Fondée en 2013 - 15 employés

«Avec seulement 2 % des aliments qui sont achetés sur Internet, le Québec est en retard, affirme Judith Fetzer. Dans certains pays d'Europe, c'est 8 à 10 %.» Cook It livre à domicile des trousses comprenant les ingrédients nécessaires à la préparation d'un repas.

David Parent : PixMob

Fondée en 2006 - 70 employés

À l'aide de bracelets connectés lumineux qui déclenchent des effets visuels et sonores, la technologie de PixMob fait vivre une expérience immersive aux spectateurs. Quelques événements l'ayant utilisée : Jeux olympiques de Sotchi, spectacle de la mi-temps du Super Bowl, tournée de Taylor Swift.

Philippe Demers : MASSIVART

Fondée en 2009 - 10 employés

«On relie les arts et les affaires en intégrant du contenu artistique aux événements des entreprises», résume Philippe Demers. Quelques clients : KPMG, Veuve Clicquot, Parcs Canada, Converse et Place Ville Marie.

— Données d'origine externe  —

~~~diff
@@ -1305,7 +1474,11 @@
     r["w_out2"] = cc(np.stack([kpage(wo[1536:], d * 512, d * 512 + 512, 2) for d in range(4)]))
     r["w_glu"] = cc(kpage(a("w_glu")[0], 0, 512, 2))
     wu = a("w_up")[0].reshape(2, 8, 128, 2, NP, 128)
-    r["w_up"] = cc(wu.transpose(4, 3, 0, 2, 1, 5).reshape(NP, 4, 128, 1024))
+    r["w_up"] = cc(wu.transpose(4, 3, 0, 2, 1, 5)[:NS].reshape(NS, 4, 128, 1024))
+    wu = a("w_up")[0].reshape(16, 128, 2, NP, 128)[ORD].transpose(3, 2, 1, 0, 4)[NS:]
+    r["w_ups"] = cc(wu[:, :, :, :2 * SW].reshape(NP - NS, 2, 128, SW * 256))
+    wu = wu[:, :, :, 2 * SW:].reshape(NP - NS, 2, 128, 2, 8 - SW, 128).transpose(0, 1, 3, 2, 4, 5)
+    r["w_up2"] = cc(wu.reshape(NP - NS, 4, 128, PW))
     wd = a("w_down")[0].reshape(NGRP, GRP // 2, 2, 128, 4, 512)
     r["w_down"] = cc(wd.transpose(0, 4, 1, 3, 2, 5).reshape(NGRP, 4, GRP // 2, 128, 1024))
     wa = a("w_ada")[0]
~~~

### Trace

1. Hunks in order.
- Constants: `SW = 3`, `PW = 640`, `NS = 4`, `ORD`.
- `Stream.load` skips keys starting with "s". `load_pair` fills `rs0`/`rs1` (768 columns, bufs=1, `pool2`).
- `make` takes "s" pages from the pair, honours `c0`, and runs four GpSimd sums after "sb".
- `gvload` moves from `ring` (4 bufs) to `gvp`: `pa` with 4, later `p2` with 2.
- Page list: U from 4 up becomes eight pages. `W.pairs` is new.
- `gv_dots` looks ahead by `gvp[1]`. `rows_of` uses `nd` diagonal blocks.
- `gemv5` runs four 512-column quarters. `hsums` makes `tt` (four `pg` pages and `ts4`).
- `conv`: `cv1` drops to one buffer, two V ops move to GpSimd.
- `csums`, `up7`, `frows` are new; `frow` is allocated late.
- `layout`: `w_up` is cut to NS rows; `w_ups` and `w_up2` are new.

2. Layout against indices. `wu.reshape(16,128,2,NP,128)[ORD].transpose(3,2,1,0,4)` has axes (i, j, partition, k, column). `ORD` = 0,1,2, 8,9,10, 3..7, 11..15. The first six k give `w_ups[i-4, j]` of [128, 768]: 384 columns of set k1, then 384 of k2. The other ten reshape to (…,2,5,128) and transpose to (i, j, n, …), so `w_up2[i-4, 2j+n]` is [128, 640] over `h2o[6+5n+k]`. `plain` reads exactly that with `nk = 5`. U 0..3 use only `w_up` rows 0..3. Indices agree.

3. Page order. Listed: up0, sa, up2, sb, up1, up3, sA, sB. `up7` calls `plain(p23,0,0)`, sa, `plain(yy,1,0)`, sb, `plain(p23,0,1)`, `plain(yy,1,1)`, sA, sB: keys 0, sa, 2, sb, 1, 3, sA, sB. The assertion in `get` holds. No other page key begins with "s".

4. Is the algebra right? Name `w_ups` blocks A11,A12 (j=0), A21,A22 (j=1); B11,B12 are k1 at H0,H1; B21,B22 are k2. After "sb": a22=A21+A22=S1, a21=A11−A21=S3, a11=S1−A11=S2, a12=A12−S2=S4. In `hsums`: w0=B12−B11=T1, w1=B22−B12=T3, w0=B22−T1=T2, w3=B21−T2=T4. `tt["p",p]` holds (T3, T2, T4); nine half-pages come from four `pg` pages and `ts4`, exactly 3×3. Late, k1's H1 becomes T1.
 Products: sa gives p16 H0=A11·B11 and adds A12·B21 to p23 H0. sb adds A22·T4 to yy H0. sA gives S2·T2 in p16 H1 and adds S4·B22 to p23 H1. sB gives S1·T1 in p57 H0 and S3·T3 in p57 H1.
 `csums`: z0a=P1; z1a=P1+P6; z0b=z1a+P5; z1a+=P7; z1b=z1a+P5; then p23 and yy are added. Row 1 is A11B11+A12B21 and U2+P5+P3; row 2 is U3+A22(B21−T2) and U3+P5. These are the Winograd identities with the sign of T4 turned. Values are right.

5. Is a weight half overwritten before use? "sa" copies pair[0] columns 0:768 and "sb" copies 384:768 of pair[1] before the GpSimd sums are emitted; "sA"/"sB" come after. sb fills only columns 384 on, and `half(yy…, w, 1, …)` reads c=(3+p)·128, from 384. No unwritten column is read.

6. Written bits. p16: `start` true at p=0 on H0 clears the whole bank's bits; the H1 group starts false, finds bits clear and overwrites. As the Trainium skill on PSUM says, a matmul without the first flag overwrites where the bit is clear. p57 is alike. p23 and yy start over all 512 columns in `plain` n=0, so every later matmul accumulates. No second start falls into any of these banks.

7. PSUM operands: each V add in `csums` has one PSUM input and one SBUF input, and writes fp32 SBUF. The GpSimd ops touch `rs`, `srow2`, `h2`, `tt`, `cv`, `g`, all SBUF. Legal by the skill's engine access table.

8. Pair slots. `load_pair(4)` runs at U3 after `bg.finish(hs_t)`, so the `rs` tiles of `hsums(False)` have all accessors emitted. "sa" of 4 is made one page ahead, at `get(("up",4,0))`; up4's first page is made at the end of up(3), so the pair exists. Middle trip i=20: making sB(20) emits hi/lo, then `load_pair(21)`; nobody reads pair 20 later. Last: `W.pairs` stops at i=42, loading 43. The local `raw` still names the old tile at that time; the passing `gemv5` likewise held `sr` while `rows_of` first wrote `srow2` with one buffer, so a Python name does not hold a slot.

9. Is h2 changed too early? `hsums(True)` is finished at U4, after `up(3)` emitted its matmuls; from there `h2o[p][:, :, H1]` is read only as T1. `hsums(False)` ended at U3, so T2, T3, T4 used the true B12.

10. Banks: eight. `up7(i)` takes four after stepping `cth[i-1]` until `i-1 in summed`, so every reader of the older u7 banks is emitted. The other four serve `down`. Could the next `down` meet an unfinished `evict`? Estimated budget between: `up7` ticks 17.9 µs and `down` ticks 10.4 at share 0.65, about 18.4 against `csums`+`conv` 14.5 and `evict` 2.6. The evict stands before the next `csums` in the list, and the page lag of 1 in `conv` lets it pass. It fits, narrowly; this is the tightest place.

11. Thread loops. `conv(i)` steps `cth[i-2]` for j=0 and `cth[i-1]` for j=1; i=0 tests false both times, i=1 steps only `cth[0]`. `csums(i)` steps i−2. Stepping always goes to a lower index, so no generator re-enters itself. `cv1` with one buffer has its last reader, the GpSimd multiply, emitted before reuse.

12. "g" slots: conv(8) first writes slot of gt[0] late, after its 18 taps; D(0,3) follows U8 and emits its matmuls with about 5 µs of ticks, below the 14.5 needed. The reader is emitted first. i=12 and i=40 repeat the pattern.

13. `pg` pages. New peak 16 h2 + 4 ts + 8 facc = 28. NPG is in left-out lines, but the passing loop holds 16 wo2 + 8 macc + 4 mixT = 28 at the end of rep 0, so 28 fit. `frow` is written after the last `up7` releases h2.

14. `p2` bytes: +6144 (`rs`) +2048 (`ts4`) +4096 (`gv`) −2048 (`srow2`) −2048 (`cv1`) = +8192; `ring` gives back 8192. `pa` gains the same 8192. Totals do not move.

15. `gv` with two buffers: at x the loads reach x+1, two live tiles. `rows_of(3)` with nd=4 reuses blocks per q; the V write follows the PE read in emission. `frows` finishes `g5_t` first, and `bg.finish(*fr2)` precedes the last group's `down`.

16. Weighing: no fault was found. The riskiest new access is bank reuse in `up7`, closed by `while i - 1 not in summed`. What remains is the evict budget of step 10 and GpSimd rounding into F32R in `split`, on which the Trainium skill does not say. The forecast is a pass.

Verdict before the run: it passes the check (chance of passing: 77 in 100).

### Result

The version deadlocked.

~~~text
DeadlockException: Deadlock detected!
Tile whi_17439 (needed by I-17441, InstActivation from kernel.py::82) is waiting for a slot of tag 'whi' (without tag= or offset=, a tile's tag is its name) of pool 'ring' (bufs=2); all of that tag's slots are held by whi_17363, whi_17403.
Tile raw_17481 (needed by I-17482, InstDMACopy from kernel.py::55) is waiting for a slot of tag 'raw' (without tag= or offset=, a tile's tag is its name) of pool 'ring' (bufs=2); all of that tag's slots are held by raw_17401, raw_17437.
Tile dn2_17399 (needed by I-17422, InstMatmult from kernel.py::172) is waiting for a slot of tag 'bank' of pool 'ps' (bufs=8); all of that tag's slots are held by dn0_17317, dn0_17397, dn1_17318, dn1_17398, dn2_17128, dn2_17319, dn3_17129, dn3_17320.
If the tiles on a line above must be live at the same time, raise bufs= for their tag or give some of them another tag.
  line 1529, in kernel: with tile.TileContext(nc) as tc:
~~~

Isabelle Quinn : Sweet Isabelle

Fondée en 2010 - 20 employés

«J'avais envie de recevoir et d'avoir du plaisir, dit-elle. Et une grosse partie de mon entreprise, c'est l'expérience qu'on offre avec nos ateliers de décoration de biscuits et de cupcakes.» Deux boutiques : Montréal et Longueuil

Jean-Sébastien Noël : La Ruche

Fondée en 2013 : 4 employés

«Pour expliquer à mon grand-père ce qu'on fait, je dis qu'on est comme un perron d'église où les gens se rencontrent», illustre Jean-Sébastien Noël. La Ruche est une plateforme de financement participatif de proximité active à Québec, à Montréal et en Mauricie. D'autres régions s'ajouteront prochainement.

Noémie Dupuy : Budge Studios

Fondée en 2010 : 100 Employés

Les jeux pour enfants sur tablettes et téléphones intelligents de son entreprise comptent plus de 250 millions d'utilisateurs dans le monde. Budge conçoit des jeux mettant en vedette des personnages connus, comme Dora l'exploratrice, Garfield et Hello Kitty. Elle en crée aussi avec ses propres personnages.

 

David Côté : Jus Loop

Fondée en 2016 - 4 employés

La nouvelle entreprise du cofondateur de Crudessence et de Rise Kombucha crée de la valeur avec des fruits et des légumes invendus qui se retrouveraient autrement à la poubelle. Même la pulpe de ses jus pressés à froid est réutilisée, dans la nourriture pour animaux notamment.

Alexandre Leclerc : Poka

Fondée en 2012 - 32 employés

Son entreprise réinvente le transfert du savoir dans les usines. Poka est une application multiplateforme permettant de diffuser, à l'aide de photos et de vidéos, de l'information sur l'opération et l'entretien des équipements. Quelque 250 usines l'utilisent.